▶ [Input data]

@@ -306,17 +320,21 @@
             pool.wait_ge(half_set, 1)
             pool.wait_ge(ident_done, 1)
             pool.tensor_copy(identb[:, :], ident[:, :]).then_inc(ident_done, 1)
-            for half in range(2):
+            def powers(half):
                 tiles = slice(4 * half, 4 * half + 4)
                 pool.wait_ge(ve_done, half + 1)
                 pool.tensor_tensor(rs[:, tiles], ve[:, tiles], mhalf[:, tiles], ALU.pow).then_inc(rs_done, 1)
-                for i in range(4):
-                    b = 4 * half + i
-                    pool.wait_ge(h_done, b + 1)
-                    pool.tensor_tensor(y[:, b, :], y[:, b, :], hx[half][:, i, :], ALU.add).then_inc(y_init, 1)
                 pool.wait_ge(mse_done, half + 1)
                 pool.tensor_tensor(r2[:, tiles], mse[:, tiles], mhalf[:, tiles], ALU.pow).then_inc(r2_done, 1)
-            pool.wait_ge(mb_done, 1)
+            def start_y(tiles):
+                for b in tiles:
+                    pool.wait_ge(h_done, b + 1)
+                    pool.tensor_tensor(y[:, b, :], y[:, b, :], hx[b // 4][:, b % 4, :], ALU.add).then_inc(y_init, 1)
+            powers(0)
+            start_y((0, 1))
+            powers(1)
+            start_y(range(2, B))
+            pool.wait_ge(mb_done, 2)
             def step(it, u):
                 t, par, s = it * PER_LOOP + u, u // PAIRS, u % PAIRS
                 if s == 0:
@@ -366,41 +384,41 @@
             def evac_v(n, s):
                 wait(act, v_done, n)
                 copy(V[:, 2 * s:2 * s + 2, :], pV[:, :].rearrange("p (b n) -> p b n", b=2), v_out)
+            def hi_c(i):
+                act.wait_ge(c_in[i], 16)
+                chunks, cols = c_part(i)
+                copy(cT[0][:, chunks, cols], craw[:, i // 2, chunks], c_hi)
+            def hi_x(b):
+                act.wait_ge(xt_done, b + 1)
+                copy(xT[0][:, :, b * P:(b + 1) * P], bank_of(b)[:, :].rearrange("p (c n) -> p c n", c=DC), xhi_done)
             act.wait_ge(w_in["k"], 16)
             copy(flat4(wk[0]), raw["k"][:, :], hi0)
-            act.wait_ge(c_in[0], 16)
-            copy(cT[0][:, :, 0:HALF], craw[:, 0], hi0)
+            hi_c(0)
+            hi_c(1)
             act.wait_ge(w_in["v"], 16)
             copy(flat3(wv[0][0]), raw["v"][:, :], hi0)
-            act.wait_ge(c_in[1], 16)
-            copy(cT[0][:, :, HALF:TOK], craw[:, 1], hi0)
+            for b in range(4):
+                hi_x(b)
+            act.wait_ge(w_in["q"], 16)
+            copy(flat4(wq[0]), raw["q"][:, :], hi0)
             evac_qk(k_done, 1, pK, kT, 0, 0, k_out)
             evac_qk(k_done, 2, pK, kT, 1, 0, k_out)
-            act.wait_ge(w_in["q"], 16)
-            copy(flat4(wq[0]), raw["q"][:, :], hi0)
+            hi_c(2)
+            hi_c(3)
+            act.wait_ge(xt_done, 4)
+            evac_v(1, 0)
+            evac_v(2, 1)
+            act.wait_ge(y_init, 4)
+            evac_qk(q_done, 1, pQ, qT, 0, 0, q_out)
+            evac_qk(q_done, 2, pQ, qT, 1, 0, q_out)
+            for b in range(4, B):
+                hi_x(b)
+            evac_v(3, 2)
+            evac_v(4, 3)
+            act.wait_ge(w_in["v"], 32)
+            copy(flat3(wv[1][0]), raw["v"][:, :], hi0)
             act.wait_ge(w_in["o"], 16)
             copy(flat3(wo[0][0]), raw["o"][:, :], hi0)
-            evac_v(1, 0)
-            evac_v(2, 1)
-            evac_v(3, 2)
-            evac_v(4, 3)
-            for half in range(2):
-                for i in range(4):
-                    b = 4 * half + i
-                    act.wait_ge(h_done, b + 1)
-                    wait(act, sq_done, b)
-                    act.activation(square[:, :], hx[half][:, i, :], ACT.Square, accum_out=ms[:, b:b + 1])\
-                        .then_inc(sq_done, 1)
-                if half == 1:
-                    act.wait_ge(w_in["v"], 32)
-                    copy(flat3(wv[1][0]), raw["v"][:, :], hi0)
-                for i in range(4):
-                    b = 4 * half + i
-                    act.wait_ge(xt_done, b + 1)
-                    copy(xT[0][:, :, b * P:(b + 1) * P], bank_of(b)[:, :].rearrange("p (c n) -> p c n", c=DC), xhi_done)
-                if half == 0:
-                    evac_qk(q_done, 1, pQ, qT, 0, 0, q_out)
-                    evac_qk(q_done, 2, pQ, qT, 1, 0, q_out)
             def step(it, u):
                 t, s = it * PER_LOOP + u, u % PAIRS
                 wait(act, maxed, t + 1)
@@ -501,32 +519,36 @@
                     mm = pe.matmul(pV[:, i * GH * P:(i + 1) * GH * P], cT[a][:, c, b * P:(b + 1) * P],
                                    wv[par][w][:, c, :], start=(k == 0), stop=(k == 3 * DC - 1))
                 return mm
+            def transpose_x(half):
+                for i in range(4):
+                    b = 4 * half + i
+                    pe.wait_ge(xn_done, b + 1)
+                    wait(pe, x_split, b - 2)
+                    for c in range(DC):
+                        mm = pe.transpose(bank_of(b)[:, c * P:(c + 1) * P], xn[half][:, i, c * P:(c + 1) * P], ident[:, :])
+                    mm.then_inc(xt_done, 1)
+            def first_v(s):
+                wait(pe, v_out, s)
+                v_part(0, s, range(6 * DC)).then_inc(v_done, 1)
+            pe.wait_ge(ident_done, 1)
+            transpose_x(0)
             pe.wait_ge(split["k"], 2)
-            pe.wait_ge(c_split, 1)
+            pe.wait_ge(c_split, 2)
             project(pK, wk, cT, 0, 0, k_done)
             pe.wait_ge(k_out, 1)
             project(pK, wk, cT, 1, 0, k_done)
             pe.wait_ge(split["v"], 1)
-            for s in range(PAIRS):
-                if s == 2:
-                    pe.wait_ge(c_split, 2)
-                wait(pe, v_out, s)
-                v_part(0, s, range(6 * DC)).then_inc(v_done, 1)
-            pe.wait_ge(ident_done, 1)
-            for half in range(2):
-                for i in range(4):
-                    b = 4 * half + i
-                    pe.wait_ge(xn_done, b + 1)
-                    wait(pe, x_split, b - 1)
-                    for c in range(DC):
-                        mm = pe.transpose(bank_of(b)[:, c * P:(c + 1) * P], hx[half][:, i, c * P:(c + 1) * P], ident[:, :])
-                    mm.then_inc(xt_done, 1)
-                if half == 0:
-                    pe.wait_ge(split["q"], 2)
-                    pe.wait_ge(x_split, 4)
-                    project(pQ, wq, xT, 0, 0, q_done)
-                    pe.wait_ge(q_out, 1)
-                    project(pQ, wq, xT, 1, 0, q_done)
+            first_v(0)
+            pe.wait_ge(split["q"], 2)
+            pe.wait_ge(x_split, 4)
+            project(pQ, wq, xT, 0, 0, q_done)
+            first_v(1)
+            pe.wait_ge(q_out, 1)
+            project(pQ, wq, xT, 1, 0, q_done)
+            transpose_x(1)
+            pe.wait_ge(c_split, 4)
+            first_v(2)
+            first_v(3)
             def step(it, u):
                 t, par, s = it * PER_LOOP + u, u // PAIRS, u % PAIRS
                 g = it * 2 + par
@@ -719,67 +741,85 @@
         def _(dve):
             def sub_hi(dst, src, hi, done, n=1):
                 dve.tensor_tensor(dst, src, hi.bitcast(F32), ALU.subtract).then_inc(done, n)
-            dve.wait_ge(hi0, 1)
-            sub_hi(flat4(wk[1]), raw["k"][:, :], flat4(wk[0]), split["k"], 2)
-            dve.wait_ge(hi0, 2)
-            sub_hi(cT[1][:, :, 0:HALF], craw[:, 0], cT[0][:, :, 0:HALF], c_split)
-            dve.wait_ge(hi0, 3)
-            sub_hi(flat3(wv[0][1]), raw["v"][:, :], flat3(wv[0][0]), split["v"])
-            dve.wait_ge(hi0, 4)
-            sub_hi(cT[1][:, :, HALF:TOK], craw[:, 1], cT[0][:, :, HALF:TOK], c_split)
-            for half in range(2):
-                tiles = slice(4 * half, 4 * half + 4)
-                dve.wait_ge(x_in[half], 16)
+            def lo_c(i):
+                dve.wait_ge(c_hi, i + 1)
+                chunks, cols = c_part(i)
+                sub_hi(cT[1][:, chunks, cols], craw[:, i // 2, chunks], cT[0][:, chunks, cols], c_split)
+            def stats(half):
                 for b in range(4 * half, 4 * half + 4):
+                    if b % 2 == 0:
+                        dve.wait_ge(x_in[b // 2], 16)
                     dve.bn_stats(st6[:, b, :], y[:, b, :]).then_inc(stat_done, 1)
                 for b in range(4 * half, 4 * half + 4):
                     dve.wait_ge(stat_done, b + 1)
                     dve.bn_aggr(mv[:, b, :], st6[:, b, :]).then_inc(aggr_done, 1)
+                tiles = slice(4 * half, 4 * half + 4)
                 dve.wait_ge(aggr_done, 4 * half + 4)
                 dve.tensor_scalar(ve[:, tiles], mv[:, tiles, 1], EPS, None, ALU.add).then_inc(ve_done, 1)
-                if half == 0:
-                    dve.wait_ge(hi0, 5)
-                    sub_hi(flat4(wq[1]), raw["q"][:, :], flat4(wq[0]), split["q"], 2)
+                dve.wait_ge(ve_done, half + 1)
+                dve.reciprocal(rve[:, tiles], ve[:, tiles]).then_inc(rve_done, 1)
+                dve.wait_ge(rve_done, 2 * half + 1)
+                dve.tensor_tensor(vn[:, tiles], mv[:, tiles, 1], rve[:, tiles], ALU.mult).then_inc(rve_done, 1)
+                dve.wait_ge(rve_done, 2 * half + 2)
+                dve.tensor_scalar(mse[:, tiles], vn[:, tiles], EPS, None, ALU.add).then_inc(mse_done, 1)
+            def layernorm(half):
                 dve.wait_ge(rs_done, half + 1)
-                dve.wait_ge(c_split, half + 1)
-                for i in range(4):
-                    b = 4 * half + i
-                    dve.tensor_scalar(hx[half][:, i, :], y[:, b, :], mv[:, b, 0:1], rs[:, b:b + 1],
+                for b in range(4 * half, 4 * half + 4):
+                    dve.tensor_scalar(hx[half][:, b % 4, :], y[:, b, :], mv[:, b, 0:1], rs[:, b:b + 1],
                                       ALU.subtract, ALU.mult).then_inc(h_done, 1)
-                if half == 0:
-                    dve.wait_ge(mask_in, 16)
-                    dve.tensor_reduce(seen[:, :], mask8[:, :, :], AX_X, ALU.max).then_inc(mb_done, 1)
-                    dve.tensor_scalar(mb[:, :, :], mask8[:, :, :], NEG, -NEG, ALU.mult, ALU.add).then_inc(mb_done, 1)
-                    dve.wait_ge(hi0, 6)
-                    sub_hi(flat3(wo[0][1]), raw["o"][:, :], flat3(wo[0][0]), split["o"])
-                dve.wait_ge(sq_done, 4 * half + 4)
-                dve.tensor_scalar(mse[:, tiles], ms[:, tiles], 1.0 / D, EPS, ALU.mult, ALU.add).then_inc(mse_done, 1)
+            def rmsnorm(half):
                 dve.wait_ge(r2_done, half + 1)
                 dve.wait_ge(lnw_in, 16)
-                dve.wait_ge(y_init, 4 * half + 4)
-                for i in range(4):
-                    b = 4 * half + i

▶ [Exercise] Spot every line in the entries that includes the word "mhalf", and copy each one out.

▶ [Task output]
                 pool.tensor_tensor(rs[:, tiles], ve[:, tiles], mhalf[:, tiles], ALU.pow).then_inc(rs_done, 1)
                 pool.tensor_tensor(r2[:, tiles], mse[:, tiles], mhalf[:, tiles], ALU.pow).then_inc(r2_done, 1)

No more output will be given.